Required action: Send back all the data below, exactly as given.

- - - - -

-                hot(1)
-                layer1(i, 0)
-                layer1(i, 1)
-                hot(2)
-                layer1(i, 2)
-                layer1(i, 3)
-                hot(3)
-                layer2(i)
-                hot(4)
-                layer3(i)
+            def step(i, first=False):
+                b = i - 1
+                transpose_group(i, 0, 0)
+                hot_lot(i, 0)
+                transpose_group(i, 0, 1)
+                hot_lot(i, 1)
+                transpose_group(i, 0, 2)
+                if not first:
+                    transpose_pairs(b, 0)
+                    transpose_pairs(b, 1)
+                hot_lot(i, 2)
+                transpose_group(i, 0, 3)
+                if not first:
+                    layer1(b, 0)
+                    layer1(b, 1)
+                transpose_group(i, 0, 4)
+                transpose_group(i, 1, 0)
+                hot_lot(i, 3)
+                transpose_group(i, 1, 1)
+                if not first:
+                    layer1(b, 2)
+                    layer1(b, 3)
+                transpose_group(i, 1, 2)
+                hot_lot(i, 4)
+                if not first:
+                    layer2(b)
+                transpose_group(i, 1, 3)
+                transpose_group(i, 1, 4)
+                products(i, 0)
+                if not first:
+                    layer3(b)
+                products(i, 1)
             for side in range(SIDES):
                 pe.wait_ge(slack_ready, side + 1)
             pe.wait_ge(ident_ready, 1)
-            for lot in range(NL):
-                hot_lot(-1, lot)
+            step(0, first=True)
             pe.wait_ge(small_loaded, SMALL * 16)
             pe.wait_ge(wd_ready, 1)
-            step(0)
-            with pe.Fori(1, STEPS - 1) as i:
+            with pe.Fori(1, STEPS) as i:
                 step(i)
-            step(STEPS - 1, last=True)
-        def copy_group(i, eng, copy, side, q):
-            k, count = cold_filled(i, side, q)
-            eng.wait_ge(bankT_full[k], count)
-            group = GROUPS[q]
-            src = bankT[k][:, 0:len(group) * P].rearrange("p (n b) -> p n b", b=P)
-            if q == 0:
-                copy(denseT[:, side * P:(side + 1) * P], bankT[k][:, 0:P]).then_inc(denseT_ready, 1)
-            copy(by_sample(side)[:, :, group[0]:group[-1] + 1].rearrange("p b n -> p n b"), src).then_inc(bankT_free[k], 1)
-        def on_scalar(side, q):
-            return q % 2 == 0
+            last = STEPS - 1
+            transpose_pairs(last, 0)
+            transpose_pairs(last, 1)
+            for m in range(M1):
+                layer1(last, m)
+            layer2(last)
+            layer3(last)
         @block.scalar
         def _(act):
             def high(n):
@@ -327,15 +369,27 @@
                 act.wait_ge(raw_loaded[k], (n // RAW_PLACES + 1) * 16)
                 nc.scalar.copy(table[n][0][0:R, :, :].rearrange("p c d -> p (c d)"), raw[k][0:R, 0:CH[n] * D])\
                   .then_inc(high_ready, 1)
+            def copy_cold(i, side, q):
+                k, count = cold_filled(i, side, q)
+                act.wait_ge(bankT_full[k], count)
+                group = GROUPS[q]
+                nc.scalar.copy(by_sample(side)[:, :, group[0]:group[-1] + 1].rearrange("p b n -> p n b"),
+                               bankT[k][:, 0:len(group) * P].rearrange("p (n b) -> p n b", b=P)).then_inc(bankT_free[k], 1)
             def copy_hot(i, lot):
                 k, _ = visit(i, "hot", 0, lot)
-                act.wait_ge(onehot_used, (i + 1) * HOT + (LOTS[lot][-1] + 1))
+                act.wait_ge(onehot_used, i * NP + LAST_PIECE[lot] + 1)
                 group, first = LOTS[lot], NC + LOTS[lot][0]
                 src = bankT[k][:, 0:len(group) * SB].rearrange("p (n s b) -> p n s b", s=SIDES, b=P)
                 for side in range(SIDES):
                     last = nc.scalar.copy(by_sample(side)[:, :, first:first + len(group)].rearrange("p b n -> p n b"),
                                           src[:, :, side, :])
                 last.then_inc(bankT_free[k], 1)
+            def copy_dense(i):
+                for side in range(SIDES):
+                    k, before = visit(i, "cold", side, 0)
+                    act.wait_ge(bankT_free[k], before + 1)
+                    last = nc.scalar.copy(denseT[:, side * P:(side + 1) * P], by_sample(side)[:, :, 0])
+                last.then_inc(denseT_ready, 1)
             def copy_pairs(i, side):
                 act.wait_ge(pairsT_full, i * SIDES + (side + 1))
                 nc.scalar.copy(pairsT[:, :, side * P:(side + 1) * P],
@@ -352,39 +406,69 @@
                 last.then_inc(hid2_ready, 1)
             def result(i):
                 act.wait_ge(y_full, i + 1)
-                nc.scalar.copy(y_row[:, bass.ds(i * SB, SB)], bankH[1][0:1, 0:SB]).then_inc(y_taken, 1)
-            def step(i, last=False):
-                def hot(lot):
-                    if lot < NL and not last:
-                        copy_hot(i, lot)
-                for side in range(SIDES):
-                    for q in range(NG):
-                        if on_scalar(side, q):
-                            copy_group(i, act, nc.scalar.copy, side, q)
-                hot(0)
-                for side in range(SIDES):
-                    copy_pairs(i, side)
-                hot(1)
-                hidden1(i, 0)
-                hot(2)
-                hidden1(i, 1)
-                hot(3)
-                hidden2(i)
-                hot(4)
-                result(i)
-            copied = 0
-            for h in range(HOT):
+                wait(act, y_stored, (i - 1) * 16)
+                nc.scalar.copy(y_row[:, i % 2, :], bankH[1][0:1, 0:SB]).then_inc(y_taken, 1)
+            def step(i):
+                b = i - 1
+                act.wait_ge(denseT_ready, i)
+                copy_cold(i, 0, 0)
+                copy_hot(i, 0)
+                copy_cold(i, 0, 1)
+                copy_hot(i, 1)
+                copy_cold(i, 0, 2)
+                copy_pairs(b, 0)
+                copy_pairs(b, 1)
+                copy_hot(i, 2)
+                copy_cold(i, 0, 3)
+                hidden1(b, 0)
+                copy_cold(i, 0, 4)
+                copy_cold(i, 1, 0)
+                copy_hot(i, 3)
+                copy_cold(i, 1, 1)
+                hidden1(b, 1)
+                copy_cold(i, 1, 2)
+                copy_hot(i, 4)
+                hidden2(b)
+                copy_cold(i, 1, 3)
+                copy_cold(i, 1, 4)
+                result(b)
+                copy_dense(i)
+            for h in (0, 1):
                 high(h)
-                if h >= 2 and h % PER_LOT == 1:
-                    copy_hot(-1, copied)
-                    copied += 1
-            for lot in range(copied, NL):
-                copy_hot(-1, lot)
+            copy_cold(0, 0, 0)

- - - - -

Written solution:
-                hot(1)
-                layer1(i, 0)
-                layer1(i, 1)
-                hot(2)
-                layer1(i, 2)
-                layer1(i, 3)
-                hot(3)
-                layer2(i)
-                hot(4)
-                layer3(i)
+            def step(i, first=False):
+                b = i - 1
+                transpose_group(i, 0, 0)
+                hot_lot(i, 0)
+                transpose_group(i, 0, 1)
+                hot_lot(i, 1)
+                transpose_group(i, 0, 2)
+                if not first:
+                    transpose_pairs(b, 0)
+                    transpose_pairs(b, 1)
+                hot_lot(i, 2)
+                transpose_group(i, 0, 3)
+                if not first:
+                    layer1(b, 0)
+                    layer1(b, 1)
+                transpose_group(i, 0, 4)
+                transpose_group(i, 1, 0)
+                hot_lot(i, 3)
+                transpose_group(i, 1, 1)
+                if not first:
+                    layer1(b, 2)
+                    layer1(b, 3)
+                transpose_group(i, 1, 2)
+                hot_lot(i, 4)
+                if not first:
+                    layer2(b)
+                transpose_group(i, 1, 3)
+                transpose_group(i, 1, 4)
+                products(i, 0)
+                if not first:
+                    layer3(b)
+                products(i, 1)
             for side in range(SIDES):
                 pe.wait_ge(slack_ready, side + 1)
             pe.wait_ge(ident_ready, 1)
-            for lot in range(NL):
-                hot_lot(-1, lot)
+            step(0, first=True)
             pe.wait_ge(small_loaded, SMALL * 16)
             pe.wait_ge(wd_ready, 1)
-            step(0)
-            with pe.Fori(1, STEPS - 1) as i:
+            with pe.Fori(1, STEPS) as i:
                 step(i)
-            step(STEPS - 1, last=True)
-        def copy_group(i, eng, copy, side, q):
-            k, count = cold_filled(i, side, q)
-            eng.wait_ge(bankT_full[k], count)
-            group = GROUPS[q]
-            src = bankT[k][:, 0:len(group) * P].rearrange("p (n b) -> p n b", b=P)
-            if q == 0:
-                copy(denseT[:, side * P:(side + 1) * P], bankT[k][:, 0:P]).then_inc(denseT_ready, 1)
-            copy(by_sample(side)[:, :, group[0]:group[-1] + 1].rearrange("p b n -> p n b"), src).then_inc(bankT_free[k], 1)
-        def on_scalar(side, q):
-            return q % 2 == 0
+            last = STEPS - 1
+            transpose_pairs(last, 0)
+            transpose_pairs(last, 1)
+            for m in range(M1):
+                layer1(last, m)
+            layer2(last)
+            layer3(last)
         @block.scalar
         def _(act):
             def high(n):
@@ -327,15 +369,27 @@
                 act.wait_ge(raw_loaded[k], (n // RAW_PLACES + 1) * 16)
                 nc.scalar.copy(table[n][0][0:R, :, :].rearrange("p c d -> p (c d)"), raw[k][0:R, 0:CH[n] * D])\
                   .then_inc(high_ready, 1)
+            def copy_cold(i, side, q):
+                k, count = cold_filled(i, side, q)
+                act.wait_ge(bankT_full[k], count)
+                group = GROUPS[q]
+                nc.scalar.copy(by_sample(side)[:, :, group[0]:group[-1] + 1].rearrange("p b n -> p n b"),
+                               bankT[k][:, 0:len(group) * P].rearrange("p (n b) -> p n b", b=P)).then_inc(bankT_free[k], 1)
             def copy_hot(i, lot):
                 k, _ = visit(i, "hot", 0, lot)
-                act.wait_ge(onehot_used, (i + 1) * HOT + (LOTS[lot][-1] + 1))
+                act.wait_ge(onehot_used, i * NP + LAST_PIECE[lot] + 1)
                 group, first = LOTS[lot], NC + LOTS[lot][0]
                 src = bankT[k][:, 0:len(group) * SB].rearrange("p (n s b) -> p n s b", s=SIDES, b=P)
                 for side in range(SIDES):
                     last = nc.scalar.copy(by_sample(side)[:, :, first:first + len(group)].rearrange("p b n -> p n b"),
                                           src[:, :, side, :])
                 last.then_inc(bankT_free[k], 1)
+            def copy_dense(i):
+                for side in range(SIDES):
+                    k, before = visit(i, "cold", side, 0)
+                    act.wait_ge(bankT_free[k], before + 1)
+                    last = nc.scalar.copy(denseT[:, side * P:(side + 1) * P], by_sample(side)[:, :, 0])
+                last.then_inc(denseT_ready, 1)
             def copy_pairs(i, side):
                 act.wait_ge(pairsT_full, i * SIDES + (side + 1))
                 nc.scalar.copy(pairsT[:, :, side * P:(side + 1) * P],
@@ -352,39 +406,69 @@
                 last.then_inc(hid2_ready, 1)
             def result(i):
                 act.wait_ge(y_full, i + 1)
-                nc.scalar.copy(y_row[:, bass.ds(i * SB, SB)], bankH[1][0:1, 0:SB]).then_inc(y_taken, 1)
-            def step(i, last=False):
-                def hot(lot):
-                    if lot < NL and not last:
-                        copy_hot(i, lot)
-                for side in range(SIDES):
-                    for q in range(NG):
-                        if on_scalar(side, q):
-                            copy_group(i, act, nc.scalar.copy, side, q)
-                hot(0)
-                for side in range(SIDES):
-                    copy_pairs(i, side)
-                hot(1)
-                hidden1(i, 0)
-                hot(2)
-                hidden1(i, 1)
-                hot(3)
-                hidden2(i)
-                hot(4)
-                result(i)
-            copied = 0
-            for h in range(HOT):
+                wait(act, y_stored, (i - 1) * 16)
+                nc.scalar.copy(y_row[:, i % 2, :], bankH[1][0:1, 0:SB]).then_inc(y_taken, 1)
+            def step(i):
+                b = i - 1
+                act.wait_ge(denseT_ready, i)
+                copy_cold(i, 0, 0)
+                copy_hot(i, 0)
+                copy_cold(i, 0, 1)
+                copy_hot(i, 1)
+                copy_cold(i, 0, 2)
+                copy_pairs(b, 0)
+                copy_pairs(b, 1)
+                copy_hot(i, 2)
+                copy_cold(i, 0, 3)
+                hidden1(b, 0)
+                copy_cold(i, 0, 4)
+                copy_cold(i, 1, 0)
+                copy_hot(i, 3)
+                copy_cold(i, 1, 1)
+                hidden1(b, 1)
+                copy_cold(i, 1, 2)
+                copy_hot(i, 4)
+                hidden2(b)
+                copy_cold(i, 1, 3)
+                copy_cold(i, 1, 4)
+                result(b)
+                copy_dense(i)
+            for h in (0, 1):
                 high(h)
-                if h >= 2 and h % PER_LOT == 1:
-                    copy_hot(-1, copied)
-                    copied += 1
-            for lot in range(copied, NL):
-                copy_hot(-1, lot)
+            copy_cold(0, 0, 0)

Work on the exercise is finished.